There remains the question as to the proposed distribution of income earned during the period of administration and of costs to the committee. While no cases or statutes were cited by any party, it is my judgment that such income in the sum of $881.90 should be distributed on a 50-50 basis as proposed by the executor, that is, one half to objectant as beneficiary of one half of the estate and the remainder to the executor individually. Such appears proper under section 17-b of the Personal Property Law which provides for prorata distribution ‘1 Unless otherwise expressly provided by the will ”. I do not feel the direction in the will that the real property be placed in trust is equivalent to expressly providing for the disposition of income therefrom, nor does the settlement made at the time the right of election matter was compromised change the situation. There being no *270expression to the contrary in the will of the decedent, all interest or income earned by her estate from the date of her death is distributable proportionately among the residuary legatee and the person designated as income beneficiary of the trust of the residuary estate, taking into account in this case, the changes in such portions as determined by the prior compromise agreement. (Matter of Fairchild, 15 Misc 2d 272; Matter of Shubert, 10 N Y 2d 461; Matter of Mattes, 12 Misc 2d 502; Matter of Dunn, 170 Misc. 702.)

The question of costs to objectant hinges upon an interpretation of section 278 of the Surrogate’s Court Act which states that the Surrogate, upon rendering a decree, may, in his discretion, allow costs to petitioner or to any other party who has succeeded in a contest”. In the instant proceeding objectant seeks costs not only in this proceeding but also in connection with the prior proceeding which culminated in a compromise agreement approved by decree dated August 23, 1961. This application is opposed by the special guardian as well as attorneys for the accounting party. Since no request for costs was made in that prior proceeding, and since no reservation of any right to apply subsequently for such was entered in the decree, they are hereby denied. (Matter of Proben, 23 Misc 2d 993; Matter of Bloomingdale, 169 Misc. 968; Matter of Kroos, 200 Misc. 1003.)
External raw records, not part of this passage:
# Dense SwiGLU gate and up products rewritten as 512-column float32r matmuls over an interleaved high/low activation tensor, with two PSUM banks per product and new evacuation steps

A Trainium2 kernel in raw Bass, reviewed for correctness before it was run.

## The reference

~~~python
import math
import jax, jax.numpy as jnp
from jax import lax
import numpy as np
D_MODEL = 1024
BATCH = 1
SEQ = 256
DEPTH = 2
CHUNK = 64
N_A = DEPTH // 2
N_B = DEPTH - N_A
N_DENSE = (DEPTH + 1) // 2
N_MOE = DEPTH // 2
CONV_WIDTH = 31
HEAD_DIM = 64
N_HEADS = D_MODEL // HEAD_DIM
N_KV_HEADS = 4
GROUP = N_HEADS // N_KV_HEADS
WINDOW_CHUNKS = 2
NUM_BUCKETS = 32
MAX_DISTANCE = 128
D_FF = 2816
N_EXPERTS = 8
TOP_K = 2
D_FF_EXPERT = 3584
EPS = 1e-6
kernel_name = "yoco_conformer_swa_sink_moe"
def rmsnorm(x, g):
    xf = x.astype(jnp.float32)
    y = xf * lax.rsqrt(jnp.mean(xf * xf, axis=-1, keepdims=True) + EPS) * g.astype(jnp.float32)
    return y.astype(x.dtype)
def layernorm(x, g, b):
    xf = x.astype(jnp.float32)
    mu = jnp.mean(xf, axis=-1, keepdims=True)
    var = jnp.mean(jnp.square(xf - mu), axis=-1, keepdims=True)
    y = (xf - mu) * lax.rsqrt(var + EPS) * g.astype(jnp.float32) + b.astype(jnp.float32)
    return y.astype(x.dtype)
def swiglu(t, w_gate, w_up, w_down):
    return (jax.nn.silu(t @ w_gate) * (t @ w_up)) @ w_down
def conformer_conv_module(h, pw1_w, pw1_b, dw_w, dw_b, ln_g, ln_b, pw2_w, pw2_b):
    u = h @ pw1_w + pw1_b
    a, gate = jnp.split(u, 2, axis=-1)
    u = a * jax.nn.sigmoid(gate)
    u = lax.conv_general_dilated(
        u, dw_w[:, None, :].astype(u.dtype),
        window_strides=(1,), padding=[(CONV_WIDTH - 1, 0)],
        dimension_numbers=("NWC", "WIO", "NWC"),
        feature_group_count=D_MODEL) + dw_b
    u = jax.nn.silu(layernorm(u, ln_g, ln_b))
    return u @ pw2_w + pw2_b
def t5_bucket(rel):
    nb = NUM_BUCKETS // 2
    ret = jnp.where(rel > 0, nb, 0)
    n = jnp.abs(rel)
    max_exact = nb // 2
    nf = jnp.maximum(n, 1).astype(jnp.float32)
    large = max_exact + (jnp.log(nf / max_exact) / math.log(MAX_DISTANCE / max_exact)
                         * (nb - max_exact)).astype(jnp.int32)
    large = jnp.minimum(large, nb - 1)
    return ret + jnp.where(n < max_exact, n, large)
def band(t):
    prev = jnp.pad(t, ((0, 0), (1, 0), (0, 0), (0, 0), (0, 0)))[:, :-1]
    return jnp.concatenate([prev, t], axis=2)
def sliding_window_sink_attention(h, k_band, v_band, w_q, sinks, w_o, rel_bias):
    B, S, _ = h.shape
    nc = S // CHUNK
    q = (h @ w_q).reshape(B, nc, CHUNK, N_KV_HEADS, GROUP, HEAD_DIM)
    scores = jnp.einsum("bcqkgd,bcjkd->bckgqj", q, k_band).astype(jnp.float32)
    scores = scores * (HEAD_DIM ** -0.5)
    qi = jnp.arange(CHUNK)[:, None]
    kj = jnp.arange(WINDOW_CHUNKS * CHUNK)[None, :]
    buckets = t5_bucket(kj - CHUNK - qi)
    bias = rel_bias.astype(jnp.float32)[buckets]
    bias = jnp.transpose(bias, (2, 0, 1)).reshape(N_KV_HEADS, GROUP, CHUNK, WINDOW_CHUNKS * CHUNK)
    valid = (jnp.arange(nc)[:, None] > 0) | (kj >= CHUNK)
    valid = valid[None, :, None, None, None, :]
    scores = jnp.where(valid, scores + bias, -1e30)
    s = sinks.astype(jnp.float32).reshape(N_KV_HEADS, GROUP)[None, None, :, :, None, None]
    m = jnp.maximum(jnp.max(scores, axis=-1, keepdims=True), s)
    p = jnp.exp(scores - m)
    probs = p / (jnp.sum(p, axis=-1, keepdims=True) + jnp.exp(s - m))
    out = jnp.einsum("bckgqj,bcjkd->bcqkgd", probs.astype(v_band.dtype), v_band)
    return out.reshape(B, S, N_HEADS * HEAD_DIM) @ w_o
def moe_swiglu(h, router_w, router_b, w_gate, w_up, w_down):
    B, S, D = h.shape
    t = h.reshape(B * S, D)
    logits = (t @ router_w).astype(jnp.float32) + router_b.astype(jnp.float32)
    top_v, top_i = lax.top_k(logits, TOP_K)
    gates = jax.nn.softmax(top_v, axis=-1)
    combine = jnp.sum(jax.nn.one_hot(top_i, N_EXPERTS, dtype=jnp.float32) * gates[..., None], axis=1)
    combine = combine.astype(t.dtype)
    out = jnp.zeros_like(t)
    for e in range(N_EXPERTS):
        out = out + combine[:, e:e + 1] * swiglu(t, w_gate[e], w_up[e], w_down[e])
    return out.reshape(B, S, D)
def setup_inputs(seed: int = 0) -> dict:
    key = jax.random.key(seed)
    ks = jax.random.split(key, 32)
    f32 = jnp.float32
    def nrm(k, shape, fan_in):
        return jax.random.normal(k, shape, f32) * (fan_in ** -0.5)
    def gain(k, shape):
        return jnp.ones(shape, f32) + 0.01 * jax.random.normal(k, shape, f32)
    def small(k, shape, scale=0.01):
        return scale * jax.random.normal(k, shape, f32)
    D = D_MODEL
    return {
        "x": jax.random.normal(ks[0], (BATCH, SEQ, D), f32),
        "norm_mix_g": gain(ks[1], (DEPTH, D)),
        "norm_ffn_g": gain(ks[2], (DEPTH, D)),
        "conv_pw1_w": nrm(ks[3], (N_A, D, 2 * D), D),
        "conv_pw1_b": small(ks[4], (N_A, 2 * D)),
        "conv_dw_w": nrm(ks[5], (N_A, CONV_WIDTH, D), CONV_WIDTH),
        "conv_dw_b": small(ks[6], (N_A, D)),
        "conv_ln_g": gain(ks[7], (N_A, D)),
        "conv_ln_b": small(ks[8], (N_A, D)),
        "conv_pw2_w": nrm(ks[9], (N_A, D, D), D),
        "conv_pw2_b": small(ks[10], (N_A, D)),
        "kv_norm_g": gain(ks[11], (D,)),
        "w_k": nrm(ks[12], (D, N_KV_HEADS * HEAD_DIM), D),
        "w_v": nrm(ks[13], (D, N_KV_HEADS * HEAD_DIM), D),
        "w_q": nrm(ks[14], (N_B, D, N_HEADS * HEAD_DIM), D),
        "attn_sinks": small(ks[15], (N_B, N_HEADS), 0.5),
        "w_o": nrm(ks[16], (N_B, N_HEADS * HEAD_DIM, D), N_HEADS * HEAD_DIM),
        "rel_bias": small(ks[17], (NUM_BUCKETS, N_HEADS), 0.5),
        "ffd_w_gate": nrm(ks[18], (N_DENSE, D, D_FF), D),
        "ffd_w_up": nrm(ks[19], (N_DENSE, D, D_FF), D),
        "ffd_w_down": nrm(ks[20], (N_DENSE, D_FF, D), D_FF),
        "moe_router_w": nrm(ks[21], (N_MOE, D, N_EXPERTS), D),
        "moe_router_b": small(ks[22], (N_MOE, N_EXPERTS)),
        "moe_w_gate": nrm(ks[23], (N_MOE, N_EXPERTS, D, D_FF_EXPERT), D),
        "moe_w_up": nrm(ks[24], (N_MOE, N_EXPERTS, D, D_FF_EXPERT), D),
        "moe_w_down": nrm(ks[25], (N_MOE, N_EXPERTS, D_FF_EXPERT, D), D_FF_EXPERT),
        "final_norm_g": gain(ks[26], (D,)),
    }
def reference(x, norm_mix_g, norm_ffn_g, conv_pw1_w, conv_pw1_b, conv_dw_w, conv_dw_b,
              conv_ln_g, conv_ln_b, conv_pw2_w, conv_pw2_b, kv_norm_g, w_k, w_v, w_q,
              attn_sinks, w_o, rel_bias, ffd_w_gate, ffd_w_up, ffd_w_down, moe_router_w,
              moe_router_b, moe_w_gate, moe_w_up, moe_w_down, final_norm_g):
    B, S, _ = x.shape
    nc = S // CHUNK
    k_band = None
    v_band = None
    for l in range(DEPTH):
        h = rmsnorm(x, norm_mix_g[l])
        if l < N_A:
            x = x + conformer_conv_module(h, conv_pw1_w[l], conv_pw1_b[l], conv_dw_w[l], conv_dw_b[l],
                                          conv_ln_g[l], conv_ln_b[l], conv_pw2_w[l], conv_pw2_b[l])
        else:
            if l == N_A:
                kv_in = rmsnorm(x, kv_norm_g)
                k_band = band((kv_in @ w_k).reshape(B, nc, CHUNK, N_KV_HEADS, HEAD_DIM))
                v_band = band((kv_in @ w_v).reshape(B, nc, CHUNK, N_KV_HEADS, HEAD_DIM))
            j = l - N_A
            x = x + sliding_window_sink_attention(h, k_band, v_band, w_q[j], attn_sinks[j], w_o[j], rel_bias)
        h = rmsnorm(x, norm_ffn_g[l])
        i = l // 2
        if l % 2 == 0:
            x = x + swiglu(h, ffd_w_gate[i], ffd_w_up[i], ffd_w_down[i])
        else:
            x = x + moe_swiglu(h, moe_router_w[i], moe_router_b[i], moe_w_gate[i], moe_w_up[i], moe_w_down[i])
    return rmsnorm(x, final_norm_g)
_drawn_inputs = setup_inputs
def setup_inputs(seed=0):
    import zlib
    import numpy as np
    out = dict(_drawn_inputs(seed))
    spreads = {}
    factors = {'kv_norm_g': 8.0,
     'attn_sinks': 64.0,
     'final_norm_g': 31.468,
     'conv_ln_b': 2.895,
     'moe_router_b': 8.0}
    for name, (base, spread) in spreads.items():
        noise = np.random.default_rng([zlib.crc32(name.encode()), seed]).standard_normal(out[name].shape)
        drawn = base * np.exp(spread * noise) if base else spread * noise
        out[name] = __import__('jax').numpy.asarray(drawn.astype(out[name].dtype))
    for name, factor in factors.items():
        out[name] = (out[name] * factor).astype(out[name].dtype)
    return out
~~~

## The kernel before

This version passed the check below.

The instant proceeding culminated in a “ contest ”. (Matter of Zuckerman, 13 Misc 2d 93.) In opposition it is argued that he was not a successful contestant ” because many objections were withdrawn and some conceded. A party need not be completely successful to warrant costs. Construing section 278 of the Surrogate’s Court Act relative to costs in a will construction proceeding (which admittedly is made under a different portion of said section) Surrogate Wingate pointed out that the essential basis for such an allowance is the usual one of at least partial success. (Matter of Curley, 161 Misc. 391.) And costs were allowed a partially successful objectant in an accounting proceeding such as this in Matter of Ryan (181 Misc. 566) where Surrogate Delehanty took cognizance of the fact that many of the 300 objections had been sustained but that the representative had successfully resisted the attack in the case of others.

Objectant’s application for costs upon settlement of the decree in this contested accounting proceeding is hereby allowed under section 278 of the Surrogate’s Court Act. (Matter of Vorndran, 132 Misc. 611; Matter of Mass, 201 Misc. 668.)

Let a decree be entered accordingly directing the payment of such costs to objectant’s attorney payable out of the estate.